2. The representation theorem for finite distributive lattices

2.1 Theorem. Let $L$ be a finite distributive lattice, and let $P =$   JI$(L)$, the set of join-irreducibles of $L$ with the partial order inherited from $L$. Then $L \cong$   Downsets$(P)$.

Corollary. Every finite distributive lattice is isomorphic to a sublattice of some power set, namely    Pow$(X)$ where $X$ is the set of its join-irreducibles.

(Actually, every infinite distributive lattice is likewise isomorphic to a lattice of sets, but in a more subtle way. This is the Stone Representation Theorem.)

Remark. In a finite distributive lattice, every element is uniquely an irredundant join of join-irreducibles. (Contrast this with the case of $M _ 3$.)

An example of a lattice of downsets is shown in Figure .

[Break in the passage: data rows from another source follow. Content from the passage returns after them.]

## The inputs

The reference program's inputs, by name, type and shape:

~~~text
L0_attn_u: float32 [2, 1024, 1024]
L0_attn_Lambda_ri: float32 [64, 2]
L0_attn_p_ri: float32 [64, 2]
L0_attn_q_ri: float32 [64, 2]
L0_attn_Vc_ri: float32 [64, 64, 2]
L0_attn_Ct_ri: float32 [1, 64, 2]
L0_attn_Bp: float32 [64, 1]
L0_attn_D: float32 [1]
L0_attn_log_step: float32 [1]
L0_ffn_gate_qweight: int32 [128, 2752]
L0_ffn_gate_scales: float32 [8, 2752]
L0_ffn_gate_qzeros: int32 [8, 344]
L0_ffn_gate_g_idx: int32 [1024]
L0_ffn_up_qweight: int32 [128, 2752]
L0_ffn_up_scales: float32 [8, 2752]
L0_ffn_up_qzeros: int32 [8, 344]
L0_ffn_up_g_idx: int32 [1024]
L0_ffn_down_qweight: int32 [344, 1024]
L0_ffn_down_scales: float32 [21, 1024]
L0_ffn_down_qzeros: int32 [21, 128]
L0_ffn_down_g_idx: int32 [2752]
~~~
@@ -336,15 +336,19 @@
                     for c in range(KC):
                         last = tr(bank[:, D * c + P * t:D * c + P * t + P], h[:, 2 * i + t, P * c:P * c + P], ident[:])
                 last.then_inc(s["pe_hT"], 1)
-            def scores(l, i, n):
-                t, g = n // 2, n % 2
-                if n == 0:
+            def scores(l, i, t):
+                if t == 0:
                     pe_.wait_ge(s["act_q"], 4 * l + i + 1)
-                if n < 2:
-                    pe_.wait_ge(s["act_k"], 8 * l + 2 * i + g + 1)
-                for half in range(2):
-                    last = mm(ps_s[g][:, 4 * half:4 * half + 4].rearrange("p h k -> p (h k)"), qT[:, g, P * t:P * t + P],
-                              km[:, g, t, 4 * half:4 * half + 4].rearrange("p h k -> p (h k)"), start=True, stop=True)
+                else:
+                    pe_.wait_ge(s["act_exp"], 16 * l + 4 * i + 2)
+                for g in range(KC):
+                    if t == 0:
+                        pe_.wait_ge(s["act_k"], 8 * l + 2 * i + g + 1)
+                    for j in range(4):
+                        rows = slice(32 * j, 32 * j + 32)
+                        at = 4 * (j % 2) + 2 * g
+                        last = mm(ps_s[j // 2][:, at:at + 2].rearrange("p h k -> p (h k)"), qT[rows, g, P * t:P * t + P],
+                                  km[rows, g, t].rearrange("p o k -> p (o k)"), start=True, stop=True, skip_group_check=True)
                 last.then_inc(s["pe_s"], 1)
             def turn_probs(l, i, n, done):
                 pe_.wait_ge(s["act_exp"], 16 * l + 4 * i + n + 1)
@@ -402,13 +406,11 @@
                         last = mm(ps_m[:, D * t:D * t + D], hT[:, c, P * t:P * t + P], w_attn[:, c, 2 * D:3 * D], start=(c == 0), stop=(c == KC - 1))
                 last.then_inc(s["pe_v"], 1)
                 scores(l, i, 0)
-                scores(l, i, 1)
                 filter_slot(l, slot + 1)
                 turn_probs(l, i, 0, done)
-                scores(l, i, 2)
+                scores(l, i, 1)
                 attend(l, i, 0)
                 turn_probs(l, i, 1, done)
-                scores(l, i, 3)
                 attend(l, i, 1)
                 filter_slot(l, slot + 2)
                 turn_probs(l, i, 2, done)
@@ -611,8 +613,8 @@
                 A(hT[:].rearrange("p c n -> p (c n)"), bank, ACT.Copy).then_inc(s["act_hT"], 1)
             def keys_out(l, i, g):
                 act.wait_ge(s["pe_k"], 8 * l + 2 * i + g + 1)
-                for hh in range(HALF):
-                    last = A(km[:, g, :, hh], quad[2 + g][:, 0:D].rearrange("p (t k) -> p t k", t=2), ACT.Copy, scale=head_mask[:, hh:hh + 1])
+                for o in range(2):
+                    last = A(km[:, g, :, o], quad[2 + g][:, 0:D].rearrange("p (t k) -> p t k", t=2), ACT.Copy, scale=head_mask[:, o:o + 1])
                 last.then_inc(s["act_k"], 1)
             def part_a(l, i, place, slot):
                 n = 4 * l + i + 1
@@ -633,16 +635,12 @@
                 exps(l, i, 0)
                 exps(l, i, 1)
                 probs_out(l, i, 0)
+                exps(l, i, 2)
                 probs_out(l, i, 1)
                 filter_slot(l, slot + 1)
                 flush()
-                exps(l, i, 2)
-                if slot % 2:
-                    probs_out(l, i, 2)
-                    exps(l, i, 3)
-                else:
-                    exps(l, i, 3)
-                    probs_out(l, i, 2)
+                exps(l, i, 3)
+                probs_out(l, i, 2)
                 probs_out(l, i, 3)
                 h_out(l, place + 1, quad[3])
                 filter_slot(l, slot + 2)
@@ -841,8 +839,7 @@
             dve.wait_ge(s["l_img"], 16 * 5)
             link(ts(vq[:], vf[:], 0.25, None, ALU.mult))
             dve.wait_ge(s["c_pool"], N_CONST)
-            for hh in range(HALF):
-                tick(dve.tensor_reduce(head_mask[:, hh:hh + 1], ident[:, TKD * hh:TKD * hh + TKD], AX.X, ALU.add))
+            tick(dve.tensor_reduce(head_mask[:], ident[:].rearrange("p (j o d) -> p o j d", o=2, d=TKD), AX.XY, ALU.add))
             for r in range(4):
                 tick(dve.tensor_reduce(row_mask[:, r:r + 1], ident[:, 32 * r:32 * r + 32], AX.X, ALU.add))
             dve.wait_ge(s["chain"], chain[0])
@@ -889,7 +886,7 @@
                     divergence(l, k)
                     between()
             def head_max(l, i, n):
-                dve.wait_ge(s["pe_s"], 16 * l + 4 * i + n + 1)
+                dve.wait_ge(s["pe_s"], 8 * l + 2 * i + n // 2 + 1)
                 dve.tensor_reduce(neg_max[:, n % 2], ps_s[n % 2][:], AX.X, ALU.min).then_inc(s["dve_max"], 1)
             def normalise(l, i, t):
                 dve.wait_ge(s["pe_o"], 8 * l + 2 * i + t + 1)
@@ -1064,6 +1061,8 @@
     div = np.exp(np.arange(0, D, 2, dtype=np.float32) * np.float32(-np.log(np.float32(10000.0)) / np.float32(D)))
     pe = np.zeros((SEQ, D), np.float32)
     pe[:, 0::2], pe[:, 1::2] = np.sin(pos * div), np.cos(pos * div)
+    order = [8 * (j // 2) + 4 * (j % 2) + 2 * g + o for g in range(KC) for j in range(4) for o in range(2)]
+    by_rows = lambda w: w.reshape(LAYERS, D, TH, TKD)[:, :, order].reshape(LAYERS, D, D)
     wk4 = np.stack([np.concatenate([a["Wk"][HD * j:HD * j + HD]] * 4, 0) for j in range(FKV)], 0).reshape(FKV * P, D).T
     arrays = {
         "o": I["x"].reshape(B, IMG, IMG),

2.2 Corollary. Let $L$ be a finite distributive lattice, and let $Q =$   JI$(L) ^ \cup$, the dual of JI$(L)$. Then $L \cong$   2$^ Q$, the lattice of isotone functions from $Q$ to 2.

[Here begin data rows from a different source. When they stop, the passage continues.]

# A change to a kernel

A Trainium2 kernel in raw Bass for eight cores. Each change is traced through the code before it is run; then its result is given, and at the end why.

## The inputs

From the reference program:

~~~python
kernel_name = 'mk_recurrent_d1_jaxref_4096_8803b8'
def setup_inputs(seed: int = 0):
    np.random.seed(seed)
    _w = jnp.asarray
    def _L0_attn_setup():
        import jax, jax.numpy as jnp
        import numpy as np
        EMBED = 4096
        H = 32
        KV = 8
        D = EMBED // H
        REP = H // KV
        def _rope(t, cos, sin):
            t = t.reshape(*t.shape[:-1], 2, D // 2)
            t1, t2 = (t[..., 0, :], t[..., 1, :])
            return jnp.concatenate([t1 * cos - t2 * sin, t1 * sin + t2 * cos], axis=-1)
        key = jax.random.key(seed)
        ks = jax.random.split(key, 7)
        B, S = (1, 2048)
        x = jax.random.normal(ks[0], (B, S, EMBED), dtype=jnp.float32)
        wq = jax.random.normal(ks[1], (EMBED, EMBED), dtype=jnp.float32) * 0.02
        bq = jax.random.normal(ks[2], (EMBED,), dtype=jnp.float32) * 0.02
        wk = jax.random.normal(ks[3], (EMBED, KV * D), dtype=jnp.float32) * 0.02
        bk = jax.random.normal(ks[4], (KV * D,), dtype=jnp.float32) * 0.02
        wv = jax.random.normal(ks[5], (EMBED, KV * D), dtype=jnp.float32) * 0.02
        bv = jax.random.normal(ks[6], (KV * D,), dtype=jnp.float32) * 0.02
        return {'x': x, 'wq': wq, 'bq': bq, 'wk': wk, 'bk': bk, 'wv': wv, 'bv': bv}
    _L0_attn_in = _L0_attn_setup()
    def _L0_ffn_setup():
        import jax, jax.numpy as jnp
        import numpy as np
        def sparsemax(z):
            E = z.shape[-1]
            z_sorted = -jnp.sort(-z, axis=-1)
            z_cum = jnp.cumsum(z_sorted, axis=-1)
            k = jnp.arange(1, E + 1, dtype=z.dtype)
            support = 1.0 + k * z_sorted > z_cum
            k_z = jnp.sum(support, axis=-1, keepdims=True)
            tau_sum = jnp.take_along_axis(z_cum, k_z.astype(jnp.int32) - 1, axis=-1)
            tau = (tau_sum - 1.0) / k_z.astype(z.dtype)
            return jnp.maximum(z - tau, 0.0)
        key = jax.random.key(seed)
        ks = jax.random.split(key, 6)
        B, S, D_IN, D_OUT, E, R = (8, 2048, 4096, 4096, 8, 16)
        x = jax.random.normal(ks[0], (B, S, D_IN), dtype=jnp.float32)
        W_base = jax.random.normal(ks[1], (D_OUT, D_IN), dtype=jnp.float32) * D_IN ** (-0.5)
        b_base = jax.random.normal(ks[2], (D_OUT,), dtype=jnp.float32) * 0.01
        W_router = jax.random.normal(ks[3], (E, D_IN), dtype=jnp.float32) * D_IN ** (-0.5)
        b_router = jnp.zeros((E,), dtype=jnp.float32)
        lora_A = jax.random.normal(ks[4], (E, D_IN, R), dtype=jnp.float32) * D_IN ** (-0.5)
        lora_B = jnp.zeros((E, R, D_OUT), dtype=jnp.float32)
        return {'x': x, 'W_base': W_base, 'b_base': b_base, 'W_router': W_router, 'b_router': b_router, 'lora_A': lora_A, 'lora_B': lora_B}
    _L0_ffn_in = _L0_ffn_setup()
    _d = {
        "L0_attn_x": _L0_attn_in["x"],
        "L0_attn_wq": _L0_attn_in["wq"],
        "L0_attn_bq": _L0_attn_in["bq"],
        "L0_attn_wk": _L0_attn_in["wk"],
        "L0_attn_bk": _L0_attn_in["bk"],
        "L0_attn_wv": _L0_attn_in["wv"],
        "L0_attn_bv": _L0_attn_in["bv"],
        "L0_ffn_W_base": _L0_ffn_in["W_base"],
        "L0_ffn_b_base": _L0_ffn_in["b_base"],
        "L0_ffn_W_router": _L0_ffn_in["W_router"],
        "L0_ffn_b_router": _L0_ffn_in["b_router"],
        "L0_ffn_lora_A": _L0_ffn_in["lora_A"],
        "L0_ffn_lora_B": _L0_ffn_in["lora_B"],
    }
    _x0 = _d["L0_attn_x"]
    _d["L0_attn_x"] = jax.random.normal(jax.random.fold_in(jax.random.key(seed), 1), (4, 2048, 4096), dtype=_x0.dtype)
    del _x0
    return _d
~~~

Proof. Observe that for a partially ordered set $Q$,    2$^ Q \cong$   Downsets$(P ^ \cup)$. In fact, each isotone function $f: Q\rightarrow$   2 gives a decomposition of $Q$ into $f ^ {-1}(0)$, which is a downset, and $f ^ {-1}(1)$, which is the complementary upset, and in the other direction each downset gives a complementary upset and isotone function. This correspondence reverses order since $f \leq g$ when $g$ ``has more 1's'' than $f$, or equivalently ``fewer 0's'', so that $f ^ {-1}(0) \supseteq f ^ {-1}(1)$.

Note. As we shall see later, infinite distributive lattices can also be represented as lattices of subsets.